Pero también hay que ser sinceros: no todo lo que nos frena es una señal física.

A veces es cansancio real. Otras veces es pereza. A veces necesitas descansar. Otras, simplemente necesitas empezar.

No es lo mismo “me duele la rodilla” que “hoy no me apetece”. No es lo mismo “estoy agotado” que “me da pereza salir de casa”. Aprender a distinguirlo te ayuda a tomar mejores decisiones.

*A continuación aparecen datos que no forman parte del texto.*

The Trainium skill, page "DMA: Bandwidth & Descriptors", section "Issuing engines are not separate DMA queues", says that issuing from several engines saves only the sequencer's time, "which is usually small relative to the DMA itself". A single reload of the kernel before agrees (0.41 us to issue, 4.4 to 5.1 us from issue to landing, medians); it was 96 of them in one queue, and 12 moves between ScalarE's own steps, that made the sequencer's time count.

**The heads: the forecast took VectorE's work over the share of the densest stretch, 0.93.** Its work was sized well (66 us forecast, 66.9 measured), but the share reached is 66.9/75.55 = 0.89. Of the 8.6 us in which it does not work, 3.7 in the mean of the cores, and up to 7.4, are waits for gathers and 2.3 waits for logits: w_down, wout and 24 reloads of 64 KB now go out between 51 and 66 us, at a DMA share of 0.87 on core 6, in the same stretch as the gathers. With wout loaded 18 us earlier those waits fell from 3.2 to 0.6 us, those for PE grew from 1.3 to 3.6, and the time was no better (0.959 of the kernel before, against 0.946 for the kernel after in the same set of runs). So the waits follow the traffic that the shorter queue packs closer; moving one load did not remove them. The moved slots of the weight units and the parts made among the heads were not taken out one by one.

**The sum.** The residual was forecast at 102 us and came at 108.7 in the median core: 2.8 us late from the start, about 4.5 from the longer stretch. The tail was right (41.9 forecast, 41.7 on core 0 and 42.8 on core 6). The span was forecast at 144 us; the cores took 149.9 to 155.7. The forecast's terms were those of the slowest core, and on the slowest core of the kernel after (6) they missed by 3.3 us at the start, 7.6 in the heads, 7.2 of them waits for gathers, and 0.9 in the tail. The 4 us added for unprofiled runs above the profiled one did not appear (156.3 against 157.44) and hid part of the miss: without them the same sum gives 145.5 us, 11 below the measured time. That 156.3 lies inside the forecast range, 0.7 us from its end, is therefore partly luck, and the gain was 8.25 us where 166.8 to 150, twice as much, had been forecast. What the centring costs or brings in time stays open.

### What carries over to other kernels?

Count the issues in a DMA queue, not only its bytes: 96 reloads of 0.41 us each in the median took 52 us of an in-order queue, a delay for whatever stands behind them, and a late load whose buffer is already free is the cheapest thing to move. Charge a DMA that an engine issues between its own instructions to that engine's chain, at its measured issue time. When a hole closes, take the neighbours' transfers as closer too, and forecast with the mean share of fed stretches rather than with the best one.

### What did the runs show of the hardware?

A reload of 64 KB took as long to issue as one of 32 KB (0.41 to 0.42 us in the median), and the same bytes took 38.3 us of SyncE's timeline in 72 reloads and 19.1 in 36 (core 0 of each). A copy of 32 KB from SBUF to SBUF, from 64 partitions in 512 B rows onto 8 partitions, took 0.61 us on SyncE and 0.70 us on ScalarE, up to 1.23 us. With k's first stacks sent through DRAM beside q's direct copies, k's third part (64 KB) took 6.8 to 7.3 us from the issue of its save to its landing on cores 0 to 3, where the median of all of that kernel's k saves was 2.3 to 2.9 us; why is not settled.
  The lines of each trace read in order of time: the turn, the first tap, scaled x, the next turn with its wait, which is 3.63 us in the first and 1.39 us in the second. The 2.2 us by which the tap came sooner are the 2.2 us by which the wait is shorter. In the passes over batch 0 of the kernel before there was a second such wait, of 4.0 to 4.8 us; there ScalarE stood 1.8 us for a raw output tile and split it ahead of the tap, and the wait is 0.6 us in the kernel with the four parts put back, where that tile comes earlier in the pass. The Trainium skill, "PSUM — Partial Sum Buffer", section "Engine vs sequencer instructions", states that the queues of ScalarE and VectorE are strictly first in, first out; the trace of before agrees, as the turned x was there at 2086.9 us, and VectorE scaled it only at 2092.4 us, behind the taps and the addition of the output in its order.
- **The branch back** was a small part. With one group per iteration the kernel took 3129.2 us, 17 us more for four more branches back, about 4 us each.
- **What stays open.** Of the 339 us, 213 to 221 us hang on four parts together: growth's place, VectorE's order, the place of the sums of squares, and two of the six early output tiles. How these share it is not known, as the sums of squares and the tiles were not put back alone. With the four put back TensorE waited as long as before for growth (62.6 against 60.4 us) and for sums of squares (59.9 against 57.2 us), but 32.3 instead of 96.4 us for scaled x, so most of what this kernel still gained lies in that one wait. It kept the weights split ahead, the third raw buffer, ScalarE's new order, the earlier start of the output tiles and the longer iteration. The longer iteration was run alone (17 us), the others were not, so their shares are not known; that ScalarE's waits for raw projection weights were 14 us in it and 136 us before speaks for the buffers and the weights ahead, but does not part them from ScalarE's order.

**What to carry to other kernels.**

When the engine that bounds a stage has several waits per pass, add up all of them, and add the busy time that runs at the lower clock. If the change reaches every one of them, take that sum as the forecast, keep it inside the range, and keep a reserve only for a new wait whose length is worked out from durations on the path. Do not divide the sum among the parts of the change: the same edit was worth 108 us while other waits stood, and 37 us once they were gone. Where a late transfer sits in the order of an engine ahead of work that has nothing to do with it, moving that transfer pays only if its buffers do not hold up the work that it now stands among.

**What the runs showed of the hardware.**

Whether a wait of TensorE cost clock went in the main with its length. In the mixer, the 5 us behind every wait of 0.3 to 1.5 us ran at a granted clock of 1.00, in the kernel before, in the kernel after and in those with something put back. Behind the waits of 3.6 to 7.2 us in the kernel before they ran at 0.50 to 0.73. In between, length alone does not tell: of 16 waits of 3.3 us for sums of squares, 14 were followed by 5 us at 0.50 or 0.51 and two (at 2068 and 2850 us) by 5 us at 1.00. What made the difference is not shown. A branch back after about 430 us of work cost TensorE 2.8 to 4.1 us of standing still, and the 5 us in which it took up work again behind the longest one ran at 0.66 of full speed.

Y muchos días pasa algo curioso: empiezas sin demasiadas ganas y terminas agradeciendo haber ido.

Apóyate en profesionales

Volver a entrenar es mucho más fácil cuando no tienes que hacerlo todo por tu cuenta.

Contar con profesionales te ayuda a elegir bien los ejercicios, ajustar la intensidad, evitar errores y avanzar con más seguridad. También te permite resolver dudas normales: por dónde empezar, qué actividad elegir, cuántos días entrenar o cómo combinar distintos tipos de ejercicio.

Además, un centro deportivo te da algo que ayuda mucho a no abandonar: variedad.

Puedes probar, cambiar, adaptar tu rutina y encontrar una forma de entrenar que encaje mejor contigo en cada momento.

No midas solo lo que ves en el espejo

Cuando alguien vuelve a entrenar, es normal fijarse en el peso o en los cambios físicos. Pero muchos de los primeros avances no se ven desde fuera.

Dormir mejor. Tener más energía. Subir escaleras con menos fatiga. Sentirte más ágil. Reducir el estrés. Mejorar el estado de ánimo. Recuperar confianza.

Todo eso también cuenta.

De hecho, muchas veces son esos cambios los que hacen que sigas. Porque empiezas a notar que entrenar no solo va de verte mejor, sino de vivir mejor.

La clave está en seguir dentro de dos meses

Volver a entrenar no consiste en hacerlo perfecto desde el primer día. Consiste en construir una rutina que puedas mantener.

Empieza poco a poco. Elige actividades que te gusten. Ponte objetivos realistas. Pide ayuda si la necesitas. Y recuerda que cada entrenamiento suma, incluso los más suaves.

No necesitas entrenar como si llevaras años haciéndolo.

Necesitas empezar de una forma que te permita continuar.

Porque el verdadero cambio no está en entrenar mucho durante dos semanas.

Está en seguir entrenando dentro de dos meses.